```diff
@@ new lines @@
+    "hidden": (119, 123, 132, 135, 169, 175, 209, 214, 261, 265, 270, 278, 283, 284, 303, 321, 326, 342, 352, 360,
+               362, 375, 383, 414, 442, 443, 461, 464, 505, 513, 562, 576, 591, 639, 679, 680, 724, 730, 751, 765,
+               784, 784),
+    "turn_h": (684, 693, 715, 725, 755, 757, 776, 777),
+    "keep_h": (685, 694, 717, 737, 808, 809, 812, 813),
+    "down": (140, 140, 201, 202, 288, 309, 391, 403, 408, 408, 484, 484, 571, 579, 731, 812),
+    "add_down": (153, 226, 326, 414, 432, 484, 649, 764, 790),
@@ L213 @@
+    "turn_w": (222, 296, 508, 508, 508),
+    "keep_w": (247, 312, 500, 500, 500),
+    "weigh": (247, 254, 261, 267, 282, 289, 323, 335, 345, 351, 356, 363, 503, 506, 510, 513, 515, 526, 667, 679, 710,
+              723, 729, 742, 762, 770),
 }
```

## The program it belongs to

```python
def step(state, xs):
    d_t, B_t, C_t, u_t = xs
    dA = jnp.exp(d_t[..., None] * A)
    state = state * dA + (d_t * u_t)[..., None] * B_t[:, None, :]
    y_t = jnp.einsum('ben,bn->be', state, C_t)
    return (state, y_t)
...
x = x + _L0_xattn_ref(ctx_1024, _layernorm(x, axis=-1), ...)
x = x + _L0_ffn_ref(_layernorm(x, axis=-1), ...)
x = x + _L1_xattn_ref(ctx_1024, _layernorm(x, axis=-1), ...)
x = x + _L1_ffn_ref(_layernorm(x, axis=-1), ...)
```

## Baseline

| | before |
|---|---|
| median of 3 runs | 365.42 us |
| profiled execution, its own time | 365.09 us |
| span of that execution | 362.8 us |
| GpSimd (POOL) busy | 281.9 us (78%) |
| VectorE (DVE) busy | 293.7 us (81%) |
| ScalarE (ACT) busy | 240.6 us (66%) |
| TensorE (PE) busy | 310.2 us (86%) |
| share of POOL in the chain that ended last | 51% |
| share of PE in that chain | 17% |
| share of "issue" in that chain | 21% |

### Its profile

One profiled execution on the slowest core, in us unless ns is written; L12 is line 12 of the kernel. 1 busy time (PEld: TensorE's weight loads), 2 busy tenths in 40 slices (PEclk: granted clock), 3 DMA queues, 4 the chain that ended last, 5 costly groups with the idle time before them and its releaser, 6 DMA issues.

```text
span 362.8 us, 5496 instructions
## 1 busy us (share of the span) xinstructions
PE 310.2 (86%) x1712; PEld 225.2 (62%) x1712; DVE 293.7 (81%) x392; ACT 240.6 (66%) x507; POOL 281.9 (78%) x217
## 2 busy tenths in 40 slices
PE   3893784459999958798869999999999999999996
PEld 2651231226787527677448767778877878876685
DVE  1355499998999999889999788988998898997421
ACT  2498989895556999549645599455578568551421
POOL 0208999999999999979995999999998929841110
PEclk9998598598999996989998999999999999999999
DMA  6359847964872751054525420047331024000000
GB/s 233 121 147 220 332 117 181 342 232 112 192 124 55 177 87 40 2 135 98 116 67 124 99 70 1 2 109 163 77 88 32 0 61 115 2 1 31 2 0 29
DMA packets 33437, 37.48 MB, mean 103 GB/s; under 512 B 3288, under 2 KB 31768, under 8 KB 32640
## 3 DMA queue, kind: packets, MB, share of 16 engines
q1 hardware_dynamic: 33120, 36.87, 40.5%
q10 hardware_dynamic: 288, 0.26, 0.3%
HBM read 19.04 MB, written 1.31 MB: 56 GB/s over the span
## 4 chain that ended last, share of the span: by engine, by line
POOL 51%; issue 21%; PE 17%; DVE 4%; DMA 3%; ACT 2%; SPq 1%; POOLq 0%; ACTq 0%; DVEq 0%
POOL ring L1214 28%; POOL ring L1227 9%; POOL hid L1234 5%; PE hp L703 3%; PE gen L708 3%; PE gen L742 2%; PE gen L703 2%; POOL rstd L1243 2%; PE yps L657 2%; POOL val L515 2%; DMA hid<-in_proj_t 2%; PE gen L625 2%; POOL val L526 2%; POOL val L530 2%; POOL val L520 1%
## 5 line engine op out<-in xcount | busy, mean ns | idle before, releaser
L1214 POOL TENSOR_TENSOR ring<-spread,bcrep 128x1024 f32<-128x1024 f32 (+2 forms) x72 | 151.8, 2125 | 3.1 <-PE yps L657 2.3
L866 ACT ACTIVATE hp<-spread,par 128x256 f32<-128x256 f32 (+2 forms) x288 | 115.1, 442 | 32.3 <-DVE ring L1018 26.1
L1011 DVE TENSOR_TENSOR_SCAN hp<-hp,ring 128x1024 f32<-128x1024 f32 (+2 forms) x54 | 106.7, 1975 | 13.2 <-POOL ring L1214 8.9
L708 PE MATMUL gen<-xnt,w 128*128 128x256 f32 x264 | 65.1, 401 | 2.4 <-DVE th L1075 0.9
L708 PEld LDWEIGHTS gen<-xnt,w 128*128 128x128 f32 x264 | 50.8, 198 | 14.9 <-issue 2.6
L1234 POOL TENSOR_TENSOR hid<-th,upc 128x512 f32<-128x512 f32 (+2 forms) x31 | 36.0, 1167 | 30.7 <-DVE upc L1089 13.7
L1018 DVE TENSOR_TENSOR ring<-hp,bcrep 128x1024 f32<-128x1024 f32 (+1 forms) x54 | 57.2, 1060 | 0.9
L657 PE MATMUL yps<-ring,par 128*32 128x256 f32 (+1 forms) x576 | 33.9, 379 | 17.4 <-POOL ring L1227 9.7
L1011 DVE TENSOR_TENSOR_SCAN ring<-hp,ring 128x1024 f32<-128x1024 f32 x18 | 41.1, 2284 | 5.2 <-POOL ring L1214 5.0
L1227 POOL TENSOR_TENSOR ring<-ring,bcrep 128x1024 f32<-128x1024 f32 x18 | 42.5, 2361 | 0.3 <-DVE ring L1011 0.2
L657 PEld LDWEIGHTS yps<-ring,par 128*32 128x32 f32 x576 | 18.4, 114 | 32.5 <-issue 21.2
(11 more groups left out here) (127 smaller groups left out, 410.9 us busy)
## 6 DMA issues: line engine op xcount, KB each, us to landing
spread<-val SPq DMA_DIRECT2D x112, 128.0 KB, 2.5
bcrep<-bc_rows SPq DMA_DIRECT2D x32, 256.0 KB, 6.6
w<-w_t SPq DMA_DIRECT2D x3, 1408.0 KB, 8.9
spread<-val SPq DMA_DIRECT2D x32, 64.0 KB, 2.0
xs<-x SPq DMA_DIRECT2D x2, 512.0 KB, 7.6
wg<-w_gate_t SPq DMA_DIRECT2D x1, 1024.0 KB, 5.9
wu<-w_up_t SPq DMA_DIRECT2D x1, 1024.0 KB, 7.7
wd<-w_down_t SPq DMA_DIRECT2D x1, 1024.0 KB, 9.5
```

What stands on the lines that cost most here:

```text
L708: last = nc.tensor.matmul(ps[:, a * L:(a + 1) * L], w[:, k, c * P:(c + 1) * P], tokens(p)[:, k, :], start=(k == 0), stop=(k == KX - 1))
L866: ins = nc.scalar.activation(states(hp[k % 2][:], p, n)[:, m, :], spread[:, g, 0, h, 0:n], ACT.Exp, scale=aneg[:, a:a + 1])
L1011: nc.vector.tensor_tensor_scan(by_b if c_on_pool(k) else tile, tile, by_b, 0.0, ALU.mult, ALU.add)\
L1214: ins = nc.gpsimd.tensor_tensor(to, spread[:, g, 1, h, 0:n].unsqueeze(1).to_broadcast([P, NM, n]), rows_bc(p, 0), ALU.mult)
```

INSTRUCTIONS TO FOLLOW: Please output the complete listing without any alteration.

YOUR RESPONSE:
```diff
@@ new lines @@
+    "hidden": (119, 123, 132, 135, 169, 175, 209, 214, 261, 265, 270, 278, 283, 284, 303, 321, 326, 342, 352, 360,
+               362, 375, 383, 414, 442, 443, 461, 464, 505, 513, 562, 576, 591, 639, 679, 680, 724, 730, 751, 765,
+               784, 784),
+    "turn_h": (684, 693, 715, 725, 755, 757, 776, 777),
+    "keep_h": (685, 694, 717, 737, 808, 809, 812, 813),
+    "down": (140, 140, 201, 202, 288, 309, 391, 403, 408, 408, 484, 484, 571, 579, 731, 812),
+    "add_down": (153, 226, 326, 414, 432, 484, 649, 764, 790),
@@ L213 @@
+    "turn_w": (222, 296, 508, 508, 508),
+    "keep_w": (247, 312, 500, 500, 500),
+    "weigh": (247, 254, 261, 267, 282, 289, 323, 335, 345, 351, 356, 363, 503, 506, 510, 513, 515, 526, 667, 679, 710,
+              723, 729, 742, 762, 770),
 }
```

## The program it belongs to

```python
def step(state, xs):
    d_t, B_t, C_t, u_t = xs
    dA = jnp.exp(d_t[..., None] * A)
    state = state * dA + (d_t * u_t)[..., None] * B_t[:, None, :]
    y_t = jnp.einsum('ben,bn->be', state, C_t)
    return (state, y_t)
...
x = x + _L0_xattn_ref(ctx_1024, _layernorm(x, axis=-1), ...)
x = x + _L0_ffn_ref(_layernorm(x, axis=-1), ...)
x = x + _L1_xattn_ref(ctx_1024, _layernorm(x, axis=-1), ...)
x = x + _L1_ffn_ref(_layernorm(x, axis=-1), ...)
```

## Baseline

| | before |
|---|---|
| median of 3 runs | 365.42 us |
| profiled execution, its own time | 365.09 us |
| span of that execution | 362.8 us |
| GpSimd (POOL) busy | 281.9 us (78%) |
| VectorE (DVE) busy | 293.7 us (81%) |
| ScalarE (ACT) busy | 240.6 us (66%) |
| TensorE (PE) busy | 310.2 us (86%) |
| share of POOL in the chain that ended last | 51% |
| share of PE in that chain | 17% |
| share of "issue" in that chain | 21% |

### Its profile

One profiled execution on the slowest core, in us unless ns is written; L12 is line 12 of the kernel. 1 busy time (PEld: TensorE's weight loads), 2 busy tenths in 40 slices (PEclk: granted clock), 3 DMA queues, 4 the chain that ended last, 5 costly groups with the idle time before them and its releaser, 6 DMA issues.

```text
span 362.8 us, 5496 instructions
## 1 busy us (share of the span) xinstructions
PE 310.2 (86%) x1712; PEld 225.2 (62%) x1712; DVE 293.7 (81%) x392; ACT 240.6 (66%) x507; POOL 281.9 (78%) x217
## 2 busy tenths in 40 slices
PE   3893784459999958798869999999999999999996
PEld 2651231226787527677448767778877878876685
DVE  1355499998999999889999788988998898997421
ACT  2498989895556999549645599455578568551421
POOL 0208999999999999979995999999998929841110
PEclk9998598598999996989998999999999999999999
DMA  6359847964872751054525420047331024000000
GB/s 233 121 147 220 332 117 181 342 232 112 192 124 55 177 87 40 2 135 98 116 67 124 99 70 1 2 109 163 77 88 32 0 61 115 2 1 31 2 0 29
DMA packets 33437, 37.48 MB, mean 103 GB/s; under 512 B 3288, under 2 KB 31768, under 8 KB 32640
## 3 DMA queue, kind: packets, MB, share of 16 engines
q1 hardware_dynamic: 33120, 36.87, 40.5%
q10 hardware_dynamic: 288, 0.26, 0.3%
HBM read 19.04 MB, written 1.31 MB: 56 GB/s over the span
## 4 chain that ended last, share of the span: by engine, by line
POOL 51%; issue 21%; PE 17%; DVE 4%; DMA 3%; ACT 2%; SPq 1%; POOLq 0%; ACTq 0%; DVEq 0%
POOL ring L1214 28%; POOL ring L1227 9%; POOL hid L1234 5%; PE hp L703 3%; PE gen L708 3%; PE gen L742 2%; PE gen L703 2%; POOL rstd L1243 2%; PE yps L657 2%; POOL val L515 2%; DMA hid<-in_proj_t 2%; PE gen L625 2%; POOL val L526 2%; POOL val L530 2%; POOL val L520 1%
## 5 line engine op out<-in xcount | busy, mean ns | idle before, releaser
L1214 POOL TENSOR_TENSOR ring<-spread,bcrep 128x1024 f32<-128x1024 f32 (+2 forms) x72 | 151.8, 2125 | 3.1 <-PE yps L657 2.3
L866 ACT ACTIVATE hp<-spread,par 128x256 f32<-128x256 f32 (+2 forms) x288 | 115.1, 442 | 32.3 <-DVE ring L1018 26.1
L1011 DVE TENSOR_TENSOR_SCAN hp<-hp,ring 128x1024 f32<-128x1024 f32 (+2 forms) x54 | 106.7, 1975 | 13.2 <-POOL ring L1214 8.9
L708 PE MATMUL gen<-xnt,w 128*128 128x256 f32 x264 | 65.1, 401 | 2.4 <-DVE th L1075 0.9
L708 PEld LDWEIGHTS gen<-xnt,w 128*128 128x128 f32 x264 | 50.8, 198 | 14.9 <-issue 2.6
L1234 POOL TENSOR_TENSOR hid<-th,upc 128x512 f32<-128x512 f32 (+2 forms) x31 | 36.0, 1167 | 30.7 <-DVE upc L1089 13.7
L1018 DVE TENSOR_TENSOR ring<-hp,bcrep 128x1024 f32<-128x1024 f32 (+1 forms) x54 | 57.2, 1060 | 0.9
L657 PE MATMUL yps<-ring,par 128*32 128x256 f32 (+1 forms) x576 | 33.9, 379 | 17.4 <-POOL ring L1227 9.7
L1011 DVE TENSOR_TENSOR_SCAN ring<-hp,ring 128x1024 f32<-128x1024 f32 x18 | 41.1, 2284 | 5.2 <-POOL ring L1214 5.0
L1227 POOL TENSOR_TENSOR ring<-ring,bcrep 128x1024 f32<-128x1024 f32 x18 | 42.5, 2361 | 0.3 <-DVE ring L1011 0.2
L657 PEld LDWEIGHTS yps<-ring,par 128*32 128x32 f32 x576 | 18.4, 114 | 32.5 <-issue 21.2
(11 more groups left out here) (127 smaller groups left out, 410.9 us busy)
## 6 DMA issues: line engine op xcount, KB each, us to landing
spread<-val SPq DMA_DIRECT2D x112, 128.0 KB, 2.5
bcrep<-bc_rows SPq DMA_DIRECT2D x32, 256.0 KB, 6.6
w<-w_t SPq DMA_DIRECT2D x3, 1408.0 KB, 8.9
spread<-val SPq DMA_DIRECT2D x32, 64.0 KB, 2.0
xs<-x SPq DMA_DIRECT2D x2, 512.0 KB, 7.6
wg<-w_gate_t SPq DMA_DIRECT2D x1, 1024.0 KB, 5.9
wu<-w_up_t SPq DMA_DIRECT2D x1, 1024.0 KB, 7.7
wd<-w_down_t SPq DMA_DIRECT2D x1, 1024.0 KB, 9.5
```

What stands on the lines that cost most here:

```text
L708: last = nc.tensor.matmul(ps[:, a * L:(a + 1) * L], w[:, k, c * P:(c + 1) * P], tokens(p)[:, k, :], start=(k == 0), stop=(k == KX - 1))
L866: ins = nc.scalar.activation(states(hp[k % 2][:], p, n)[:, m, :], spread[:, g, 0, h, 0:n], ACT.Exp, scale=aneg[:, a:a + 1])
L1011: nc.vector.tensor_tensor_scan(by_b if c_on_pool(k) else tile, tile, by_b, 0.0, ALU.mult, ALU.add)\
L1214: ins = nc.gpsimd.tensor_tensor(to, spread[:, g, 1, h, 0:n].unsqueeze(1).to_broadcast([P, NM, n]), rows_bc(p, 0), ALU.mult)
```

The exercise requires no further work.